小神女説:“毒妹妹,我敢肯定他不是,只是這一僧一道極想邀功,捕風捉影胡亂冤枉無辜而已,而且我還看出那個賊和尚,對那少女不懷好意哩。”
毒蜻蜓説:“這個賊和尚,怎麼他先遇上的是你們而不是我。要不,我就會叫他們死得痛苦異常。”
“毒妹妹,他們已死了!別再説他們。我希望妹妹叫人將他們埋了,以免驚恐了這一帶來往的行人,讓官府知道了更不好。”
“還埋他們幹嗎?將他們丟到山林深處喂狼好了。這是他們作惡多端的報應。”毒蜻蜓便命兩個苗人,將這一僧一道的屍體丟到遠遠的山林中去。
婉兒有點不忍地問:“這好嗎?”
“有什麼不好?讓他們餵了野狼之口,就是官府發現了他們的殘骸,也認為他們不小心,死於一羣餓狼之口,他們的死也無從追查。”
小怪物問:“這一帶野狼多嗎?”
“多是不多,到了夜裏,有七八條野狼成羣出沒,碰上了也是麻煩的事。”
婉兒問:“那碰上了野狼怎麼辦?”
小怪物説:“怎麼辦?那只有揮刀舞劍將它們全殺了。難道以我們的武功,還對付不了一羣野狼?”

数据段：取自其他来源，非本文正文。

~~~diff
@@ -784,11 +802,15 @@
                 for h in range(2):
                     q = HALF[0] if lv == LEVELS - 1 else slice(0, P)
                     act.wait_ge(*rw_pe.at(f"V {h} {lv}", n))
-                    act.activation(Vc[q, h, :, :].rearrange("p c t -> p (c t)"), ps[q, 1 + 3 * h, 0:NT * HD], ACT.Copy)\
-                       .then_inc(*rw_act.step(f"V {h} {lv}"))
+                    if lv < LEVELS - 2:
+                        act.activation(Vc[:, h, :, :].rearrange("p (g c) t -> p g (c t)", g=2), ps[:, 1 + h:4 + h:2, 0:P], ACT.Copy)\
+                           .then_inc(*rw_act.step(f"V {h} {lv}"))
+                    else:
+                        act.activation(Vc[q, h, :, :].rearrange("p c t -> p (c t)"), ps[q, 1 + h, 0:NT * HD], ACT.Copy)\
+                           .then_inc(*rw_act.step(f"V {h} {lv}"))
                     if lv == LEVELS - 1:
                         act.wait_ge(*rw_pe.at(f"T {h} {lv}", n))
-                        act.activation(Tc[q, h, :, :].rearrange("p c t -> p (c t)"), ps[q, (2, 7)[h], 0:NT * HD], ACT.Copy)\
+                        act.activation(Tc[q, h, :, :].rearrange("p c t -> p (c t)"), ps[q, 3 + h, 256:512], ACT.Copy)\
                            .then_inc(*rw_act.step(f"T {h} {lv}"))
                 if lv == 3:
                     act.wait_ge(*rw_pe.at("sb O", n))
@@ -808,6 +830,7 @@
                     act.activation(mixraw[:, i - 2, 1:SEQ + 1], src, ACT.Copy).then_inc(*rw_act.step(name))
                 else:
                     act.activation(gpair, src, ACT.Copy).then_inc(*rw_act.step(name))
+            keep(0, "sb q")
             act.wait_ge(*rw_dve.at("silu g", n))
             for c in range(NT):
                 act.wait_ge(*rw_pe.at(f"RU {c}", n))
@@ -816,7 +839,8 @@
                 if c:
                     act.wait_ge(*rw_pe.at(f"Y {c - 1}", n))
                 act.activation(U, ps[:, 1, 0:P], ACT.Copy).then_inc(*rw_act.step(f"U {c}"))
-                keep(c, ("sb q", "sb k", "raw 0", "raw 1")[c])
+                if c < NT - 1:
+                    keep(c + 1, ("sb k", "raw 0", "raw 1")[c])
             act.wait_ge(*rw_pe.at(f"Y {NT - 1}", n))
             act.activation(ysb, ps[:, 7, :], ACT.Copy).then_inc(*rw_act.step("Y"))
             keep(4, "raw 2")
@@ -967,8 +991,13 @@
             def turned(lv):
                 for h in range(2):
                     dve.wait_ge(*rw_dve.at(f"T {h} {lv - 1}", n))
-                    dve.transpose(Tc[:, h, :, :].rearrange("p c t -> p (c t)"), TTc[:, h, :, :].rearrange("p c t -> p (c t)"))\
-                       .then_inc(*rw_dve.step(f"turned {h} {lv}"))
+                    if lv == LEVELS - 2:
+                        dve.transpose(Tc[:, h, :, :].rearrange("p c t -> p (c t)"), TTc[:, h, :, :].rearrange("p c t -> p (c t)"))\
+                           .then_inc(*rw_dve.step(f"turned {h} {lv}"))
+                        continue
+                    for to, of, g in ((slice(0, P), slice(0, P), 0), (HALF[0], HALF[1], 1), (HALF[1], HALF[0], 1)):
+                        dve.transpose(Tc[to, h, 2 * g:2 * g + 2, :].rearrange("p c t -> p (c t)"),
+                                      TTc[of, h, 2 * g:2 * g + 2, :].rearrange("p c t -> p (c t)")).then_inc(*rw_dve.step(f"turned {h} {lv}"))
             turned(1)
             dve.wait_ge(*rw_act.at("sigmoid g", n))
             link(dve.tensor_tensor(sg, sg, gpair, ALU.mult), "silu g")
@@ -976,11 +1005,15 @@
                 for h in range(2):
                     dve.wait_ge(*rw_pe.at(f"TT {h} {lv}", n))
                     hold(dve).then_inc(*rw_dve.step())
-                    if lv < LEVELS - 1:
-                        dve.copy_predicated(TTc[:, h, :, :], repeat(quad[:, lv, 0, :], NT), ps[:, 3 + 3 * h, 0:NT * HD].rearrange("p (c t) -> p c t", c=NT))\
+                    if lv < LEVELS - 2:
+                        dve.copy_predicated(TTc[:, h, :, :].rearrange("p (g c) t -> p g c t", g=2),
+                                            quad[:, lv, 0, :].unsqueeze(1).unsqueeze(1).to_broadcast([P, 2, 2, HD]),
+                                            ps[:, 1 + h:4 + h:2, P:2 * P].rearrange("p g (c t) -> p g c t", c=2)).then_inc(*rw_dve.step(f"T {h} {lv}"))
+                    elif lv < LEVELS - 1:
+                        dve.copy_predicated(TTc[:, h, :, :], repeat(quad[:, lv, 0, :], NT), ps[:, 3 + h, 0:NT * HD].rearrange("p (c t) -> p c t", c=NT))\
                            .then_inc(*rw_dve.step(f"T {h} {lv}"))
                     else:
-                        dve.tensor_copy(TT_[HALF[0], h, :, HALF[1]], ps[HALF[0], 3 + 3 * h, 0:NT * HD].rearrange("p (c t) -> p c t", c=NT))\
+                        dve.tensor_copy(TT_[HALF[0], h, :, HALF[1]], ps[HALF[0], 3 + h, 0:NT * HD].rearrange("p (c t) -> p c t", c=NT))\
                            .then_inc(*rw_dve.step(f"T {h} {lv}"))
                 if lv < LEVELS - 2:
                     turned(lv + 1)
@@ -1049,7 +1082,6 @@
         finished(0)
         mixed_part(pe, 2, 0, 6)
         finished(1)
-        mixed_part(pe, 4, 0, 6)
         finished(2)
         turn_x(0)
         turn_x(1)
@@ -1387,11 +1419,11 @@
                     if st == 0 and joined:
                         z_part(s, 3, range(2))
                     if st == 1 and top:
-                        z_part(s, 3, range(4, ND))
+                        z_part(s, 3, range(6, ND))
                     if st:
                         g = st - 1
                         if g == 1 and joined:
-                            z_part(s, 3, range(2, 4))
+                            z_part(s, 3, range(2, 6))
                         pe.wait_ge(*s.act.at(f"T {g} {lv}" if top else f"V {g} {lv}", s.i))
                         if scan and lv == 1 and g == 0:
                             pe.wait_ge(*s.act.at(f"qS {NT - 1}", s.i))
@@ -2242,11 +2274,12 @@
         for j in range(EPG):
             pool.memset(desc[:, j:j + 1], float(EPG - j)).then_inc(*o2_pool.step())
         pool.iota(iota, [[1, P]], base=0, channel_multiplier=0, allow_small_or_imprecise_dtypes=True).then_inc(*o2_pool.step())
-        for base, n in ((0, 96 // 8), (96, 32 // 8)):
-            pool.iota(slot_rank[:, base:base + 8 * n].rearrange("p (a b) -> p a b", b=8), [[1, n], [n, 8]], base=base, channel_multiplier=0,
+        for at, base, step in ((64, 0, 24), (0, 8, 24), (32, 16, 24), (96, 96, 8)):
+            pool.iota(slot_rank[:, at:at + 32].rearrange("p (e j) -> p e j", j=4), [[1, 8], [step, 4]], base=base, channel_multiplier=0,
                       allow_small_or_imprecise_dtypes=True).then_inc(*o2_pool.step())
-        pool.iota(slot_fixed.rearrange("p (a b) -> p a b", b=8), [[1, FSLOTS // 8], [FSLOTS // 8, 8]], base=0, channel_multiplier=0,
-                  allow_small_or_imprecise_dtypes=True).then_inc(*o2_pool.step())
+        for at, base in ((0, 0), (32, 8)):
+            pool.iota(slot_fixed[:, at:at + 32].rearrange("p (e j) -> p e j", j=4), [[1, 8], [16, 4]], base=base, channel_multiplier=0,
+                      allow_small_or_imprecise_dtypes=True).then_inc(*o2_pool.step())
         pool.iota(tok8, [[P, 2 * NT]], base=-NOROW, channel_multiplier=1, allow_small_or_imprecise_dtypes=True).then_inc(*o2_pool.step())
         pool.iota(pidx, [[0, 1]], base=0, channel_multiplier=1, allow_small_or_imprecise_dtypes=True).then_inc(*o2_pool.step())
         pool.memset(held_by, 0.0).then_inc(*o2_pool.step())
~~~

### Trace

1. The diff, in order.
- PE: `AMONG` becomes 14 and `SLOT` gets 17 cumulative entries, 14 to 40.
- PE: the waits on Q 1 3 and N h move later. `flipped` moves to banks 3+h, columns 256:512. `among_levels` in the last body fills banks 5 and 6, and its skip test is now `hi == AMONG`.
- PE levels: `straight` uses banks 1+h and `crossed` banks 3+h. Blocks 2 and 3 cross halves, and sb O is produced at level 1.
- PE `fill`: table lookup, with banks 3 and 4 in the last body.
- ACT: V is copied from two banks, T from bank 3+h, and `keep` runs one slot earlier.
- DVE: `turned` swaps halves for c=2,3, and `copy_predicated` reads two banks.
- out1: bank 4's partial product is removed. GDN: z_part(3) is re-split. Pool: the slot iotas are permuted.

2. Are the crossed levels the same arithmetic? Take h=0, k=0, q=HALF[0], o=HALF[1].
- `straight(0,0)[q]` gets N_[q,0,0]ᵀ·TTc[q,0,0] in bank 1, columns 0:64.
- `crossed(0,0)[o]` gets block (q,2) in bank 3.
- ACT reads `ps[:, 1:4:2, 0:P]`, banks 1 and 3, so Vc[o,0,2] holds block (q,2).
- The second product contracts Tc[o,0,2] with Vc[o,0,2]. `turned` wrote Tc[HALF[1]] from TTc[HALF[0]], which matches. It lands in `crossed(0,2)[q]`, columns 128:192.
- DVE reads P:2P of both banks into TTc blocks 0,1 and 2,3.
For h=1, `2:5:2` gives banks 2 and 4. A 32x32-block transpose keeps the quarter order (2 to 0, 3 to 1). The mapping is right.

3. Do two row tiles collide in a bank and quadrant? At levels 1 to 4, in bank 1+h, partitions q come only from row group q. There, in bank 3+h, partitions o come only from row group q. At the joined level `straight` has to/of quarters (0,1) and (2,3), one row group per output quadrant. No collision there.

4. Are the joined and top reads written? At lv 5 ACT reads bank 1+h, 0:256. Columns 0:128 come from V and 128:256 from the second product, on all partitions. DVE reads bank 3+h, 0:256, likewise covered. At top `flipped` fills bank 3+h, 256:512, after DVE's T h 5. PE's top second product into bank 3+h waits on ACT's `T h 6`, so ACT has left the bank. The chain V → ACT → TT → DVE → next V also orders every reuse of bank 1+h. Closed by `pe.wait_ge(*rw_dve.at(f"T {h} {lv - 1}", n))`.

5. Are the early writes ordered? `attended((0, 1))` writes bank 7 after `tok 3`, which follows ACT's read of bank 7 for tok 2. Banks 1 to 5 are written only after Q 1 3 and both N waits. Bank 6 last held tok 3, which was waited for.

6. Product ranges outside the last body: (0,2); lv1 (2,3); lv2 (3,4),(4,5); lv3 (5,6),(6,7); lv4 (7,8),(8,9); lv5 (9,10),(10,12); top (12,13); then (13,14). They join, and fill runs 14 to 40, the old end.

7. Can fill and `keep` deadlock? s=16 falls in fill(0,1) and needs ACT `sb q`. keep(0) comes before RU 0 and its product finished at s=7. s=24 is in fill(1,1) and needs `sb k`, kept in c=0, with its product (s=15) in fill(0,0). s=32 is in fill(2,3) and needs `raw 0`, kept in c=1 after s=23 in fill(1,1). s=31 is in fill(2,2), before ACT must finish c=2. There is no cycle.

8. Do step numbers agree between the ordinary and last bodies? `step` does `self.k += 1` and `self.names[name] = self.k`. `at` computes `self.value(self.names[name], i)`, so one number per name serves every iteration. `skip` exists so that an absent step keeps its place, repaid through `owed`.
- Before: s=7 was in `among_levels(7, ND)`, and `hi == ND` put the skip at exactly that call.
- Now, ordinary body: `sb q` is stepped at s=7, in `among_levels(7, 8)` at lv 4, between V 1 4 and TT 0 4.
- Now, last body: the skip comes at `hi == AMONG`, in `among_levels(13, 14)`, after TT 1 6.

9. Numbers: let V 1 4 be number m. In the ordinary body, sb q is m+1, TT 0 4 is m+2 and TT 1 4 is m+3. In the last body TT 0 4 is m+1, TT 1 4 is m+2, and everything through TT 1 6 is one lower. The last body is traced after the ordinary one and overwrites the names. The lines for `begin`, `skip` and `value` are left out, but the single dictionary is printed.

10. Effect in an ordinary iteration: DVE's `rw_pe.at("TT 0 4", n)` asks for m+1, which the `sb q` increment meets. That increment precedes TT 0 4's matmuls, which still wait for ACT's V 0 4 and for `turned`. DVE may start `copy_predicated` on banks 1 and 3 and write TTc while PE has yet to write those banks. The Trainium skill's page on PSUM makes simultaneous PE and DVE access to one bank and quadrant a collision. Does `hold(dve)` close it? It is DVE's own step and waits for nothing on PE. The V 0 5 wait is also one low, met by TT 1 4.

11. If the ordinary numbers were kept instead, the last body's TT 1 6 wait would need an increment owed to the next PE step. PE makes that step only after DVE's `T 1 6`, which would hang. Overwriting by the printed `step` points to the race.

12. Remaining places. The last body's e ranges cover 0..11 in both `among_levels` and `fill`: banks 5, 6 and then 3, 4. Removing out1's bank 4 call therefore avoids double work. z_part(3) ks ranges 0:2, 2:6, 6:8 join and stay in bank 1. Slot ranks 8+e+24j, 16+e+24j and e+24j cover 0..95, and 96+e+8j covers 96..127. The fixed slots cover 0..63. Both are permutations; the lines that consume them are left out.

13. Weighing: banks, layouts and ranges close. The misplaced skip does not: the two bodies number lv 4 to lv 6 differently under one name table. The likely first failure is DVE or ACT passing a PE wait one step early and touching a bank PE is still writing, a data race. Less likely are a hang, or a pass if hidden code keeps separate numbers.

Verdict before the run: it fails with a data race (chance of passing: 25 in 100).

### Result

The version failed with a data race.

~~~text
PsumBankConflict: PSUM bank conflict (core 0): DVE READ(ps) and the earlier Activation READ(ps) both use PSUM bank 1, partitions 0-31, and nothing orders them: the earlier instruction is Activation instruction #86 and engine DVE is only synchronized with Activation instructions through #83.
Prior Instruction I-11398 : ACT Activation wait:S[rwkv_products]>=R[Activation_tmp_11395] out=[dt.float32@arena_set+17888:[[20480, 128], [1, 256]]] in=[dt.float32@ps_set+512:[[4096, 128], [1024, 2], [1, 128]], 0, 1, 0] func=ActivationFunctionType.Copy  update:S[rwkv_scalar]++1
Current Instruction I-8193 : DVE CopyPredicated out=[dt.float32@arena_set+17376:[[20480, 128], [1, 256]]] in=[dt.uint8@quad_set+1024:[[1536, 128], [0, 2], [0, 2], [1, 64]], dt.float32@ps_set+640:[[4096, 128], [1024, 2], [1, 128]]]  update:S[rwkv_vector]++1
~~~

毒蜻蜓説:“小兄弟,你別太自信了!這一羣野狼,不但狡猾,兇殘成性,它們還不畏死,在黑夜中會冷不防的成羣撲出來,要是給它們咬住了,不噬下你們一塊肉來不走。就算你們全殺了它們,自己也受傷了,值嗎?”
小神女一笑:“這麼説來,我們得趕快離開這裏,千萬別在夜裏碰上它們。”
婉兒説:“三姐姐,那我們快走呀!”
毒蜻蜓笑道:“四妹,你們和我們在一起,別説一羣野狼,就是一羣餓虎也不用害怕。”
小怪物問:“毒姐姐,你們怎麼對付一羣野狼?”
“很好辦!升起一堆火來,野狼就不敢接近我們了,還有,我手下的人都有弓箭,箭鏃上都沾了巨毒,只要射殺了一二頭狼,便會立刻中毒而死,那麼其它的狼,也會相繼中毒而死。”
小怪物不明白了:“其它的狼怎會全部中毒而死了?”
“因為狼是兇殘的野獸,也食同類,只要有一隻狼倒地而死,其它的就分食了它的屍體,怎不中毒而死?”
小神女問:“小兄弟,你是不是想和毒姐姐在一起?”
“想呀!我想看看毒姐姐怎樣毒倒一大羣野狼。”
“既然這樣,那你就和毒姐姐在一起吧,我和四妹可先走了。”
小怪物一怔:“什麼?你們要先走?那我一個人留下來幹嗎?”
婉兒説:“你不是想看毒姐姐怎麼毒倒一大羣野狼嗎?”
“不不!我還是和你們一起走的好。”
毒蜻蜓問小神女:“你們這麼快就走,不和我在一起多呆一二天麼?我們好不容易才見面一次。”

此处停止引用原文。